To determine whether severity of lymphopenia is associated with the dose-volume histogram (DVH) parameters of the spleen irradiated unintentionally during adjuvant chemoradiation (CRT) in patients with gastric cancer.

Material and Methods

Patients who received adjuvant chemoradiation for gastric cancer from January 2015 to December 2020 were analyzed. The splenic DVH parameters were reported as mean splenic dose (MSD) and percentage of splenic volume receiving at least x Gray (Gy). Peripheral blood counts were recorded at baseline and after CRT. The development of severe post-CRT lymphopenia (absolute lymphocyte count [ALC] <0.5 K/μL) was assessed by multivariable logistic regression with use of patient and dosimetric factors. Overall survival (OS), recurrence-free survival (RFS), and cumulative incidence of infectious events were estimated and analyzed with the use of stepwise Cox model or competing risk analysis as appropriate. 

Results

We analyzed 84 patients, with median follow-up duration of 42 months. The median baseline ALC and post-CRT ALC were 1.9 K/μL (range, 0.7–2.8 K/μL) and 0.9 K/μL (range, 0.0–4.9 K/μL), respectively (P < 0.001). MSD > 40 Gy (odd ratio [OR], 3.81; 95% confidence interval [CI], 1.15–12.60; P = 0.028), high baseline neutrophil-to-lymphocyte ratio (OR per 1 unit increase, 2.13; 95% CI, 1.02–4.41; P = 0.043), and sex (OR for male to female, 0.34; 95% CI, 0.12–0.97; P = 0.043) were associated with the development of severe post-CRT lymphopenia, which was a risk factor for poorer OS (hazard ratio [HR], 2.27; 95% CI, 1.13–4.58; P = 0.022) and RFS (HR, 2.21; 95% CI, 1.13–4.32; P = 0.021).
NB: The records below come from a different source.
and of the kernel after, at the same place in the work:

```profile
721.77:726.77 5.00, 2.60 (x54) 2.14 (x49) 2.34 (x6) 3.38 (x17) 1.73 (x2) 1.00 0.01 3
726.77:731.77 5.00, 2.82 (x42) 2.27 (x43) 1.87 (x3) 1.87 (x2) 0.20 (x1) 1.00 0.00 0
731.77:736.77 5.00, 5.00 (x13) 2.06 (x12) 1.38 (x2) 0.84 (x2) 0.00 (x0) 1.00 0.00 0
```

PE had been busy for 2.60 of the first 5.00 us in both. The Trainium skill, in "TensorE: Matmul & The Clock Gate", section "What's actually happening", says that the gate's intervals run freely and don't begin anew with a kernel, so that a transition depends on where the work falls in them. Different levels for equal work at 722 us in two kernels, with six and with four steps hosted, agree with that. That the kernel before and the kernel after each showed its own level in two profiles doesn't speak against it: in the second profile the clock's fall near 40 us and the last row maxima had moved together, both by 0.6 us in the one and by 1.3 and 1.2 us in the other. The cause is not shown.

The cumulative incidence of infections was higher among patients with severe post-CRT lymphopenia (2.53, 95% CI, 1.03–6.23, P = 0.043).



Conclusion

Higher splenic radiation doses increase the odds of severe post-CRT lymphopenia, which is common and is an independent predictor of poorer OS and higher risks of recurrence and infections in gastric cancer patients receiving adjuvant CRT. Considering the spleen as an organ-at-risk and optimizing the splenic DVH parameters before plan evaluation may decrease the risk of severe post-CRT lymphopenia.